The spline-DV method uses condition-specific spline-fit curves as baselines to account for the unique variability patterns in each condition. This approach avoids assumptions about a global trend, which could mask condition-specific differences in variability. By constructing separate baselines, spline-DV ensures that deviations (\({\vec{v}}_{1}\) and \({\vec{v}}_{2}\)) accurately reflect variability relative to the expected behavior within each condition.

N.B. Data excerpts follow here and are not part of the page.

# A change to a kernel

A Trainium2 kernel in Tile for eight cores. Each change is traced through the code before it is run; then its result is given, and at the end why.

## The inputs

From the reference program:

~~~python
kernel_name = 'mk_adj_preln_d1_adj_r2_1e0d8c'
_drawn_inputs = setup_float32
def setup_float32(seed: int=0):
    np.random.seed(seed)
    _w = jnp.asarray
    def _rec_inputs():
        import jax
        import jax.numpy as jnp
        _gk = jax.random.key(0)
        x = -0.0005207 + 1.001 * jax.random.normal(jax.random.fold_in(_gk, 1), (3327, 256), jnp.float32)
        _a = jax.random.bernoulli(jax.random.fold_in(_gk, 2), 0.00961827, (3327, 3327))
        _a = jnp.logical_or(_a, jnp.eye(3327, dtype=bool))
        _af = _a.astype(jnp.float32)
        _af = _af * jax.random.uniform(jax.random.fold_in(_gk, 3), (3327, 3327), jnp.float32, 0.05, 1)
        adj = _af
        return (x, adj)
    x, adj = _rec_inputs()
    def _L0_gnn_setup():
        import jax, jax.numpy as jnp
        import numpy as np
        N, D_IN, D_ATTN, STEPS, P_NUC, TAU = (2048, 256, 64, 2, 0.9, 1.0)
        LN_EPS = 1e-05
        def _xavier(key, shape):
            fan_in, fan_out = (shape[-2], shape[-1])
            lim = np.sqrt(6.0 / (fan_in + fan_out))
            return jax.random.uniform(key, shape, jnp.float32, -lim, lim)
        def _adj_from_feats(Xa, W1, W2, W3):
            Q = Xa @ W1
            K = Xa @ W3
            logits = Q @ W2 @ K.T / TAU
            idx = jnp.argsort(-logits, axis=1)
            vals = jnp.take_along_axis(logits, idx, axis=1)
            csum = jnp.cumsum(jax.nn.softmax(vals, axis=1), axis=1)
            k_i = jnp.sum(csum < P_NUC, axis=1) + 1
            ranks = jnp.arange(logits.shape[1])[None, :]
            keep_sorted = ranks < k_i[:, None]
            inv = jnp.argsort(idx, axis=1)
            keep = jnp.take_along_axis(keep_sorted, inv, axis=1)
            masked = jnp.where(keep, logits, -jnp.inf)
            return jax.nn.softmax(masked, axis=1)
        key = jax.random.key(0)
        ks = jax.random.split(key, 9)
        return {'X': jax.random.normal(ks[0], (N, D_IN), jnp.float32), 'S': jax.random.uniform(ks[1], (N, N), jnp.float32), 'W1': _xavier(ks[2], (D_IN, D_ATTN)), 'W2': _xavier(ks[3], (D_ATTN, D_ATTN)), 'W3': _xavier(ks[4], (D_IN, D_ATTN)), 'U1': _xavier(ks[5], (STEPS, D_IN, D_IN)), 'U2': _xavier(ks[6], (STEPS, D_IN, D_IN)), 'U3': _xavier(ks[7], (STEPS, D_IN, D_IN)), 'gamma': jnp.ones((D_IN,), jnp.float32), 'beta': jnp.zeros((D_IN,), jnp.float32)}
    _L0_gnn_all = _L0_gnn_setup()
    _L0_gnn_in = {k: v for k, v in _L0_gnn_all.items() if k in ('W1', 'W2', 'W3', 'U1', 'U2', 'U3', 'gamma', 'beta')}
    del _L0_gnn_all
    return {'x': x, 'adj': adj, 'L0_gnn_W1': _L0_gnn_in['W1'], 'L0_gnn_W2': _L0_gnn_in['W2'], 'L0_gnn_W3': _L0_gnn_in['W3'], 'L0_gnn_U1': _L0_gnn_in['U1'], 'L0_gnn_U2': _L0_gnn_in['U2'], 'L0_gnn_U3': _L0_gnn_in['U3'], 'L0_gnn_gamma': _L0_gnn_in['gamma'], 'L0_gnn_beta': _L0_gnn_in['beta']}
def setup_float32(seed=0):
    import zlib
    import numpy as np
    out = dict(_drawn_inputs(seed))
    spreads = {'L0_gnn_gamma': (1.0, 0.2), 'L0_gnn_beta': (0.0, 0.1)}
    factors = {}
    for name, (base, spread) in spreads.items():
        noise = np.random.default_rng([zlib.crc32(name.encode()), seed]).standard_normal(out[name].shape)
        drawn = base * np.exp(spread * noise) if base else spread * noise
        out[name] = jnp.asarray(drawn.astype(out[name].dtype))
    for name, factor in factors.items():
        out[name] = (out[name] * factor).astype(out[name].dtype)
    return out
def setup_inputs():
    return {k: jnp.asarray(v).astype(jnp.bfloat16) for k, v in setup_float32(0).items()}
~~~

Gene statistics \({\vec{{gs}}}_{i}=\left({\mu }_{i},{C}_{\sigma ,i},D{r}_{i}\right)\) are compared to their closest point on the spline-fit curve \(({\vec{s}}_{{fit},i})\), which represents the “expected” variability. The deviation from the expected variability for each condition is calculated as: \({\vec{v}}_{1}={\vec{gs}}_{i}-{\vec{s}}_{{{fit}},i}\) (for condition 1) and \({\vec{v}}_{2}={\vec{{gs}}^{\prime} }_{i}-{\vec{s}^{\prime} }_{{{fit}},i}\) (for condition 2).

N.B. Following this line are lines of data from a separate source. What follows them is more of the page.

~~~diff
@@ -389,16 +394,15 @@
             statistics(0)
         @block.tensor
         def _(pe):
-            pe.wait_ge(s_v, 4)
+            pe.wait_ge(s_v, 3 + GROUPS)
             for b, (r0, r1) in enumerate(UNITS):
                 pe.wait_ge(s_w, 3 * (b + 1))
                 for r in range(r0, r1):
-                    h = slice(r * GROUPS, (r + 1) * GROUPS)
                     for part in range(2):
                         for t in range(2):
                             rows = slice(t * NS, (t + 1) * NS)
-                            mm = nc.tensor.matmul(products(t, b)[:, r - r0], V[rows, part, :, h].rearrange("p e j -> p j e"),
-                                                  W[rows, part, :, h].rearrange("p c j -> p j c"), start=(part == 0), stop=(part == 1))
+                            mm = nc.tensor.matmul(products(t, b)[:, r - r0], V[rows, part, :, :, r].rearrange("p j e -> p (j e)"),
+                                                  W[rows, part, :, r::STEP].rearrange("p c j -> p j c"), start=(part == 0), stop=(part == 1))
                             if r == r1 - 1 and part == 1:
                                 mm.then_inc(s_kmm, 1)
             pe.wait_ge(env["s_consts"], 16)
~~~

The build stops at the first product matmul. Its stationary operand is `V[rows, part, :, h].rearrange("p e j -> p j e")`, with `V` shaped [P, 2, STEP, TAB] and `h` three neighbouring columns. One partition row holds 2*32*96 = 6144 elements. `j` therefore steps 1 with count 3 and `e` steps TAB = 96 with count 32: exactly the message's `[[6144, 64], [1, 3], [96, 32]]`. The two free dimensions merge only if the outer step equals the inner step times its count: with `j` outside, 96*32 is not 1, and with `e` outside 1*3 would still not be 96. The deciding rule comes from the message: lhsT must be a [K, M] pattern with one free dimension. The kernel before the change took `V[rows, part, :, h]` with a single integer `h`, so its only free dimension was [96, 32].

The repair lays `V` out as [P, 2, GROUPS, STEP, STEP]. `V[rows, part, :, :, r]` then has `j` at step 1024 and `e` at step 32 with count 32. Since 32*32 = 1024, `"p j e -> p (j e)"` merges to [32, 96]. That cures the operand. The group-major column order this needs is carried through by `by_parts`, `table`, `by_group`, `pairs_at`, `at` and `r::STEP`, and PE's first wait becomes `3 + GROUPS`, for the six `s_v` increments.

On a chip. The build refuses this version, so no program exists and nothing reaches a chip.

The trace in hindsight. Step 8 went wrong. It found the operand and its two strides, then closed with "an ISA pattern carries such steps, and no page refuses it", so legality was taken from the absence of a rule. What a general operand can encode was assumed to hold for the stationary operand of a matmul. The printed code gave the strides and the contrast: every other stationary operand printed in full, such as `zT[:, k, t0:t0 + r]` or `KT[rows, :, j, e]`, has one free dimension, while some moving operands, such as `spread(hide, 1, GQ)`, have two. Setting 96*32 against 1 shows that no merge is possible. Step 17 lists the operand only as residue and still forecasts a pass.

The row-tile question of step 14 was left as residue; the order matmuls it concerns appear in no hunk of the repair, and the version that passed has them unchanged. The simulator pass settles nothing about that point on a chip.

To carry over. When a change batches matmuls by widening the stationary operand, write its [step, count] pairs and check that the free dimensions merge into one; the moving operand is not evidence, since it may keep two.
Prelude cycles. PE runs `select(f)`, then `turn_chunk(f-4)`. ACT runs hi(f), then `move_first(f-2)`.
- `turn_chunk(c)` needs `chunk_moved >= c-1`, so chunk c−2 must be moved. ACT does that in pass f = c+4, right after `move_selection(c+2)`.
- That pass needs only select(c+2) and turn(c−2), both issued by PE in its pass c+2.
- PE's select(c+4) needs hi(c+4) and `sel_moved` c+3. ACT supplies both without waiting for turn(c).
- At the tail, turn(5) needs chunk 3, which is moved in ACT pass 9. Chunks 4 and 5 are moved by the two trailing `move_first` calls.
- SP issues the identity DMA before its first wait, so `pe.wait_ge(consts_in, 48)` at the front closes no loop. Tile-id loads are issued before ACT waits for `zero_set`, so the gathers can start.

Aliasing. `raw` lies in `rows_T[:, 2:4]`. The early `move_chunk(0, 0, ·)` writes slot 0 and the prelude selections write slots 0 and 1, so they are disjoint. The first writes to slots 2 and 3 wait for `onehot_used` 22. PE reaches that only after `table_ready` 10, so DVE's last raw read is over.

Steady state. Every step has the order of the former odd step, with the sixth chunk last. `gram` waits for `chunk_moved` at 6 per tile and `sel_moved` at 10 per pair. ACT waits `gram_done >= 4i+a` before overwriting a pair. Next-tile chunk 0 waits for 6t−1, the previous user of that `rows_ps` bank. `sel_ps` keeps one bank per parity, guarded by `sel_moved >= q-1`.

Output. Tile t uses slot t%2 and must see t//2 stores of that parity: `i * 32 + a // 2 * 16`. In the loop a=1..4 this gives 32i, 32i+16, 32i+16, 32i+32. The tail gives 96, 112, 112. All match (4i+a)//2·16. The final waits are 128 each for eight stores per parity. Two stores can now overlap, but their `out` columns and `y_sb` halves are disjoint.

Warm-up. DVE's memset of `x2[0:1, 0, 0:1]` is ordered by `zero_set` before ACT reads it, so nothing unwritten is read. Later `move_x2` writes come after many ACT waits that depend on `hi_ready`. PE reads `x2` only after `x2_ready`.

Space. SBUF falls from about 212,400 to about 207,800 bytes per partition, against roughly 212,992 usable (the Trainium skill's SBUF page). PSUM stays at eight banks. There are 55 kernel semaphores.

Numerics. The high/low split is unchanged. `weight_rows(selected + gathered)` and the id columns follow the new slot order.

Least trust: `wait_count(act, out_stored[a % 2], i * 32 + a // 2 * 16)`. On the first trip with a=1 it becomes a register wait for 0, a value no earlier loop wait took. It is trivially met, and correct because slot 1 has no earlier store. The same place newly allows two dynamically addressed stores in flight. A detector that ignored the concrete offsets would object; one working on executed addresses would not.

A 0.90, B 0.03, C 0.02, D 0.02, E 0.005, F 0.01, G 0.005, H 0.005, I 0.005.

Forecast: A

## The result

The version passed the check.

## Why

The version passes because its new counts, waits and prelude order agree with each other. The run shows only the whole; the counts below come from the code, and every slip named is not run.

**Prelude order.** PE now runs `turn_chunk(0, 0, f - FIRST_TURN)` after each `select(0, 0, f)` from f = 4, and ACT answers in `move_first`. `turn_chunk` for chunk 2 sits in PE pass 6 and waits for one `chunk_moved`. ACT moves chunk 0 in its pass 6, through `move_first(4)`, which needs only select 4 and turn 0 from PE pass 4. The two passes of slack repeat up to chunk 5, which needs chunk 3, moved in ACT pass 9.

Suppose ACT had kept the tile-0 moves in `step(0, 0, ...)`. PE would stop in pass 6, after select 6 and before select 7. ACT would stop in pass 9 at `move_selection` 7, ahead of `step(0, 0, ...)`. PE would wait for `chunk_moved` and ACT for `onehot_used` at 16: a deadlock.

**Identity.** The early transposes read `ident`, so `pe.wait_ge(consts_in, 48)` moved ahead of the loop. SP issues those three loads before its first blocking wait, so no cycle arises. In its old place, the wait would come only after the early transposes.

The difference in the variability between the two conditions is given by:

$$\vec{{dv}}={\vec{v}}_{2}-{\vec{v}}_{1}$$

and the magnitude of this difference \((\Vert{\vec{dv}}{\Vert})\) is the DV score—a measure of relative changes in variability between the two conditions.

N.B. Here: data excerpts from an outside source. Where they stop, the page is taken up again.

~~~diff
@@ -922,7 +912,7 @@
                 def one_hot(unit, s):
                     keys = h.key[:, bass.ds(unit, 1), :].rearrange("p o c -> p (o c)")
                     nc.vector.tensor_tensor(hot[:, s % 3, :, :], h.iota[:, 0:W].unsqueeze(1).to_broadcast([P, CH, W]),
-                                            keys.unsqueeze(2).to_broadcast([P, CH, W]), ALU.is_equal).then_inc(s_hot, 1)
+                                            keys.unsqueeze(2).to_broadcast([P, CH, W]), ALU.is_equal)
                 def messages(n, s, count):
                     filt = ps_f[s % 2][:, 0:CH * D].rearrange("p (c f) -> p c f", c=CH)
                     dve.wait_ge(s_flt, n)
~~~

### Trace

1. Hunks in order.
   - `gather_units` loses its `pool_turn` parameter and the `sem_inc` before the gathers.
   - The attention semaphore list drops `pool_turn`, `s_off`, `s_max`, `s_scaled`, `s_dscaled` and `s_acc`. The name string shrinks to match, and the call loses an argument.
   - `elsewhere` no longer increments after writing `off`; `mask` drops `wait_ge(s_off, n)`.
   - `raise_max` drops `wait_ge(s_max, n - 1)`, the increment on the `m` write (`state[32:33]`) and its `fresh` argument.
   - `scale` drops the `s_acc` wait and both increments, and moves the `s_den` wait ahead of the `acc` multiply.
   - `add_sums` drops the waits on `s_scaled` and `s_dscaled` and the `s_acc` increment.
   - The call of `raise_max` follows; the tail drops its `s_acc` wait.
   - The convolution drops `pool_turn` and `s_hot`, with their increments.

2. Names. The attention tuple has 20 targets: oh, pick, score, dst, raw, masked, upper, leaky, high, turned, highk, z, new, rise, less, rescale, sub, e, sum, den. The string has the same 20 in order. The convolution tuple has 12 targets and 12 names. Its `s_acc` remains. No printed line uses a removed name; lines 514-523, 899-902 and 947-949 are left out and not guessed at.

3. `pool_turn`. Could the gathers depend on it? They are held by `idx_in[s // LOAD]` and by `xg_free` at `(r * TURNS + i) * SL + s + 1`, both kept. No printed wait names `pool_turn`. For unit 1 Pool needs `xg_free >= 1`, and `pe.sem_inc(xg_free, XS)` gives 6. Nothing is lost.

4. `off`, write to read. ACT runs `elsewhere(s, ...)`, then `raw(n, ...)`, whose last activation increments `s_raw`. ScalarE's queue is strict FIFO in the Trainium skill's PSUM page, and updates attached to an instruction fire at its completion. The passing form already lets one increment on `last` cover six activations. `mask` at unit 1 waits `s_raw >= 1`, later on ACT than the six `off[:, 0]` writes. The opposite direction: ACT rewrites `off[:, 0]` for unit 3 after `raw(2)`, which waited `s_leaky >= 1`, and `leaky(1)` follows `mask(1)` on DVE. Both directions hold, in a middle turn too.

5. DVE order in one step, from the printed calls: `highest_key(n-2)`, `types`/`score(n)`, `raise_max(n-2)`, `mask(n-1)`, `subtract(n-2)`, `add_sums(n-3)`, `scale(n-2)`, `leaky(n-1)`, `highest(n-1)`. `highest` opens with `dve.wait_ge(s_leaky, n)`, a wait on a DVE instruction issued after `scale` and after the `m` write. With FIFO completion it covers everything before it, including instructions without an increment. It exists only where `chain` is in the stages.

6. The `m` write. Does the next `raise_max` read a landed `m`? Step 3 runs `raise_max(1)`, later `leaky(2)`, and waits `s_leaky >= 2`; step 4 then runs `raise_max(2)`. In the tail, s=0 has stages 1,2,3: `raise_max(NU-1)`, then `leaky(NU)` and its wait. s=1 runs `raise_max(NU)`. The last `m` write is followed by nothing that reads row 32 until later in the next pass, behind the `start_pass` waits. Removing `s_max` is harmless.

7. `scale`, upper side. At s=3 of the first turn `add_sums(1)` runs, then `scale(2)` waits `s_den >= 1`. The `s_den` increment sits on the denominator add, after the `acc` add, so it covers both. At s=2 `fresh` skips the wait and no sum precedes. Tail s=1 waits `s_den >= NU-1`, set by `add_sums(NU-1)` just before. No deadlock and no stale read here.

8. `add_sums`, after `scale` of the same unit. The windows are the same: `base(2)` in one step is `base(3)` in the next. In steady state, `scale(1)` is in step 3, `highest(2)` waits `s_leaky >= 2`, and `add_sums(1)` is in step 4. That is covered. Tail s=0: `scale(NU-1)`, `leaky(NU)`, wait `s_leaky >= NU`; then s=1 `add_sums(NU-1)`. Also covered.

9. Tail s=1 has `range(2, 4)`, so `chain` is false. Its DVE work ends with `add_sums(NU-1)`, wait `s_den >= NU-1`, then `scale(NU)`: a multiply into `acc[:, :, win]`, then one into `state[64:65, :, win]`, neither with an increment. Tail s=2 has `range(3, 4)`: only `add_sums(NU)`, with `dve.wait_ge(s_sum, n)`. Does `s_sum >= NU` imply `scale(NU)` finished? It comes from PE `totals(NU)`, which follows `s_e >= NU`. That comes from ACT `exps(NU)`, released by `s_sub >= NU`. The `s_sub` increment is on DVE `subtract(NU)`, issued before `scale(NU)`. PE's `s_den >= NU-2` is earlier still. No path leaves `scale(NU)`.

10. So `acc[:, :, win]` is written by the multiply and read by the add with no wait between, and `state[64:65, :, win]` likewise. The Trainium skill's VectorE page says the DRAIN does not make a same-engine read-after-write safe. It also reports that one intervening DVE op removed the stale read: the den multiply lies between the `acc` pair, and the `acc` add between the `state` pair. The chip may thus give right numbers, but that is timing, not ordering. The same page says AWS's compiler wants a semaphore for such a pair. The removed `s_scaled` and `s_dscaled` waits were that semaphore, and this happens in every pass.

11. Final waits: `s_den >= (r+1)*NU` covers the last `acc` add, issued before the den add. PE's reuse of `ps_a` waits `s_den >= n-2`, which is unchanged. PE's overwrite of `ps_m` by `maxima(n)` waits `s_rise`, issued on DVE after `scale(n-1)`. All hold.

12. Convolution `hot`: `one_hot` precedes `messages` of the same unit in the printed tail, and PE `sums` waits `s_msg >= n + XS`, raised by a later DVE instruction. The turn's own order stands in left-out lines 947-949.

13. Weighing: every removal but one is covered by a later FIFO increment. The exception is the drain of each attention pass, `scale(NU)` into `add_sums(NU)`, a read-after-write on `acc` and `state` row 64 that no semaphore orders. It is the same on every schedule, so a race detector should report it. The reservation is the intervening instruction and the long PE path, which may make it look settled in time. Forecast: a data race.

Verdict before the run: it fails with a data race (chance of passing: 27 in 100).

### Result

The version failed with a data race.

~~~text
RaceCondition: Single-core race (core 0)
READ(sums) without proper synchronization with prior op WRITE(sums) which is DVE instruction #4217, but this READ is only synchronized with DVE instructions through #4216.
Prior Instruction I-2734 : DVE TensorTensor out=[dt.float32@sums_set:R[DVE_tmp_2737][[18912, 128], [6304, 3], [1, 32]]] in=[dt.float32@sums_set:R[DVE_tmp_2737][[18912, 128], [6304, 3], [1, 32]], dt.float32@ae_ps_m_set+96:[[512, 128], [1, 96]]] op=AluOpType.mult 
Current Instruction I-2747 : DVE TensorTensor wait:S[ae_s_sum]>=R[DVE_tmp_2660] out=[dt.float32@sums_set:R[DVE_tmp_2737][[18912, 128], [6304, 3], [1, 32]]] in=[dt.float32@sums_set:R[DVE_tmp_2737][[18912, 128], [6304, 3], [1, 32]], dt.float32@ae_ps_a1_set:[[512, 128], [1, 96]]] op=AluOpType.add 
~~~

Identifying differentially variable genes

Genes with a significantly greater DV score are considered DV genes. The direction of variability change between conditions is given by \({||}{\vec{v}}_{1}{||}-{||}{\vec{v}}_{2}{||}\), indicating whether variability increased or decreased. To assess the confidence of DV scores, the distance difference magnitude (\({||}\vec{{dv}}{||}\)) is standardized using z-scores. Assuming a Gaussian error distribution, the cumulative density function is used to compute p-values, identifying genes with distinct variability changes in the right tail of the distribution. A p-value threshold of <0.05, rather than a more stringent cutoff, was used to obtain sufficiently large sets of DV genes in each case study, facilitating the interpretation of gene functions. Notably, the Benjamini-Hochberg procedure⁵⁶ or the Benjamini-Yekutieli correction⁵⁷, the latter applicable when test statistics are correlated, can be employed to control the false discovery rate.